Tout le PLR n'est pas à jeter, évidemment ; certains voyaient d'un bon œil la création d'une section UDC en ville et m'encouragèrent même à me lancer en politique pour dynamiser la droite locale. Ils n'auraient jamais imaginé le niveau de compromission atteint par les édiles de leur propre parti avec leurs prétendus adversaires de gauche.

Que les choses soient claires: le 20 mars la droite de Renens n'aura plus qu'un siège. Dans cette ville la gauche est encore plus forte qu'à Lausanne, c'est tout dire! Le seul enjeu de cette élection, le seul suspense en quelque sorte, consiste à savoir qui occupera ce septième siège. Il n'y a que trois candidats en lice, deux PLR et un UDC. L'incertitude électorale se produira donc uniquement à l'intérieur de la droite.

Bien entendu, une campagne digne de ce nom amène son lot de coup pourris jusqu'à la dernière seconde. Les deux sortants du PLR savent compter ; n'ayant absolument aucune chance de sauver leurs deux sièges, leurs appels "solennels" sonnent bien creux. Ils ne visent qu'à siphonner les voix de la droite pour couper l'herbe à l'UDC, car là se situe pour eux la menace. Les électeurs déçus par leur pseudo-opposition pourraient se tourner vers l'UDC.

De par leurs compromissions avec la gauche, j'estime que MM. Dupuis et Golaz sont discrédités. Quoi qu'il advienne, leurs carrières politiques respectives s'achèvent le 20 mars. L'un sera éjecté, l'autre réduit dans ce qui sera probablement son dernier mandat au rôle de croupion d'une Municipalité massivement à gauche. Il est évidemment possible qu'ils soient évincés tous les deux.

Le choix en revient aux électeurs de droite de Renens. Souhaitent-ils perpétuer ce système de fausse opposition en soutenant le PLR, ou créer une réelle alternative avec l'UDC? Contraindre le PLR à un passage dans l'opposition le forcerait à se régénérer et enfin adopter une politique de droite. Il serait temps!

Il faudra probablement attendre 2021 pour voir émerger au niveau municipal une véritable opposition à Renens, entre une UDC expérimentée et un PLR enfin débarrassé de ses manigances politiques. Cela fait bien loin.

Mise à jour (11 mars): un débat sur le second tour a eu lieu jeudi soir sur La Télé, dans lequel j'ai pu lâcher quelques vérités bien senties.

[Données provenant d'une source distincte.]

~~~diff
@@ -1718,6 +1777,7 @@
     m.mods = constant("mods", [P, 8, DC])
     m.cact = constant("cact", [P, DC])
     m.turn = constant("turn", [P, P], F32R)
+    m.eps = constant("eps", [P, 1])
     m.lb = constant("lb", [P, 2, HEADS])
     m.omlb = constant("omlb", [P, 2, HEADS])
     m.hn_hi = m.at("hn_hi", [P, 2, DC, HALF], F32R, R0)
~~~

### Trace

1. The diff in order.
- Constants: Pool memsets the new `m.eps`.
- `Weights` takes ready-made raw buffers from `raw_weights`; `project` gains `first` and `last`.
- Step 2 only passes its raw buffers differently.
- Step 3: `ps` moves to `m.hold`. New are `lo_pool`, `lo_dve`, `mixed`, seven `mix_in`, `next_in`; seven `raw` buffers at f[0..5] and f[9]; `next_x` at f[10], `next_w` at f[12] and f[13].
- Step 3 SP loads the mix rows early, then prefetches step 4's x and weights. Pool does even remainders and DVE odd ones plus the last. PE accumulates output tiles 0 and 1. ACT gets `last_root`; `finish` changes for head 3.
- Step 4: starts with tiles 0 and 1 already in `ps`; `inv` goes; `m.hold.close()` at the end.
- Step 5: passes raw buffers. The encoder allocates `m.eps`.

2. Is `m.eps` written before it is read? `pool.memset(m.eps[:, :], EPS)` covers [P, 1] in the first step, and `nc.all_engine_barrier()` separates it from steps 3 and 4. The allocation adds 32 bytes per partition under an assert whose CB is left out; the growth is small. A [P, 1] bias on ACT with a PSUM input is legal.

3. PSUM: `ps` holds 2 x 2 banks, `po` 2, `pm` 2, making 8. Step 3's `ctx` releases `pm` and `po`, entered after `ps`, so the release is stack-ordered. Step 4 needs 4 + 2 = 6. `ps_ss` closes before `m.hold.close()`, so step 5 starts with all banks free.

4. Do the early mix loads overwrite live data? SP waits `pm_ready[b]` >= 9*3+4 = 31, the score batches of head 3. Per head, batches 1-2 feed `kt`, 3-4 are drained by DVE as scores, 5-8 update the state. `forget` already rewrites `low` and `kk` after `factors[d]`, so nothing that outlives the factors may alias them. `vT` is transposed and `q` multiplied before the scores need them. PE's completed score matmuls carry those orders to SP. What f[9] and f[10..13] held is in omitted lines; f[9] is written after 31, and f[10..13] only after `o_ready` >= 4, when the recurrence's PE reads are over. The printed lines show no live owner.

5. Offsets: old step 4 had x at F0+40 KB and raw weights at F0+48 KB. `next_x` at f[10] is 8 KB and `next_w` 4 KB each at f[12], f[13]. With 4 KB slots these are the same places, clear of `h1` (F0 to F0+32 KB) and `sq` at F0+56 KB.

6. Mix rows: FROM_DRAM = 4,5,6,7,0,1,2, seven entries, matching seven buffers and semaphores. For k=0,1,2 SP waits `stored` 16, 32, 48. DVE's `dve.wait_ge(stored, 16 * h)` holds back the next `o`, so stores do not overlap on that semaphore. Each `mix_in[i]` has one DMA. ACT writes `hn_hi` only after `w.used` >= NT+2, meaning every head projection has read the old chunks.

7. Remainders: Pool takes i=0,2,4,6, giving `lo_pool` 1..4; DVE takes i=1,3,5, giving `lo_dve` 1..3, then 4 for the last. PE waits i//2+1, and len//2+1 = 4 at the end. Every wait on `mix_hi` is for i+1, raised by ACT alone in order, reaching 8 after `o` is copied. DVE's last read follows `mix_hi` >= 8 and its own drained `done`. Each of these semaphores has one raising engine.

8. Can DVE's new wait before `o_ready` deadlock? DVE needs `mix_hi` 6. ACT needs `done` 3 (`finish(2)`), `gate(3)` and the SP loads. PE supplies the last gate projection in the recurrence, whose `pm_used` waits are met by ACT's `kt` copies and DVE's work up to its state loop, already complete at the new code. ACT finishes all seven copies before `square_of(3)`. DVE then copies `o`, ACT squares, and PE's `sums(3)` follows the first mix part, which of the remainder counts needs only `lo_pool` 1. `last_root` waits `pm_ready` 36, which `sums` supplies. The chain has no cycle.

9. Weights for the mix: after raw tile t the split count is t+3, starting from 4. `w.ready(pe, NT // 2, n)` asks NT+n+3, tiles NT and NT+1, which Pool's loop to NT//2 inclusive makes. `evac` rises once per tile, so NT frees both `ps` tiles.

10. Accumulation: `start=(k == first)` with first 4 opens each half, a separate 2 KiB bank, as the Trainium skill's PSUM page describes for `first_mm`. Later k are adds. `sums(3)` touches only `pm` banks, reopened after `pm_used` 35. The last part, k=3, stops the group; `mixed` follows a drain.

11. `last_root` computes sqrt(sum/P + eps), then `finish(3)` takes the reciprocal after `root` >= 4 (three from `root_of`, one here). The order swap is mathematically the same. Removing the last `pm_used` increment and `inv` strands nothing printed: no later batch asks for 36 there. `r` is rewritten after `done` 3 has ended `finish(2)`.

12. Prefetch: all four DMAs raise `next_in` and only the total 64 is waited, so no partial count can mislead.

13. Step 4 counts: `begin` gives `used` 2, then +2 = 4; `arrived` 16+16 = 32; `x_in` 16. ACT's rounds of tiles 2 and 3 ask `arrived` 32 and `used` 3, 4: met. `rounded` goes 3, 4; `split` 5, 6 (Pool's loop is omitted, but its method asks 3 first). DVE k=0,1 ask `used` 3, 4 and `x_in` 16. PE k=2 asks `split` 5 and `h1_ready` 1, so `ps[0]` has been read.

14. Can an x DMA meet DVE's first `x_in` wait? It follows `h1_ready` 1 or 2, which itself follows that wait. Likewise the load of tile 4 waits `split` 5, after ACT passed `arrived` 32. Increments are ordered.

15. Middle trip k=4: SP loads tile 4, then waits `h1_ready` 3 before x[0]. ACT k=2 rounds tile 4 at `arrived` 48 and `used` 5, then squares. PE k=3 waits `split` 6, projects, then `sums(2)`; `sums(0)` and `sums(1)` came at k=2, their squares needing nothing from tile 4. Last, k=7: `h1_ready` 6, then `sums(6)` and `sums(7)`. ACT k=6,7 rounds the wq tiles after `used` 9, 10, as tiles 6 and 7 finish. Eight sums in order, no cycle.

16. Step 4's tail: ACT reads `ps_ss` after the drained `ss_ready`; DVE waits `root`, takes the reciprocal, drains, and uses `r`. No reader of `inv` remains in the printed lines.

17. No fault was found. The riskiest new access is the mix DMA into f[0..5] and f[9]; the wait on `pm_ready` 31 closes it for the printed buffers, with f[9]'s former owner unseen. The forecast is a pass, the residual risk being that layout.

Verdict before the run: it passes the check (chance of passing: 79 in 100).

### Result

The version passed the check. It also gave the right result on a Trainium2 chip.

Pour ceux qui n'ont pas une heure à perdre à regarder cette émission, voici le timing de mes interventions:

08:51 Analyse du premier tour
12:33 Les propos de Jean-Marc Dupuis et une petite riposte...
26:52 Développement urbain et fiscalité
39:32 RIE III
46:40 Des impôts élevés qui rapportent peu, un dilemme renanais

Commentaires

Si le PLR s'encouble, l'UDC trébuche souvent ... sans commentaire de votre part ?!?!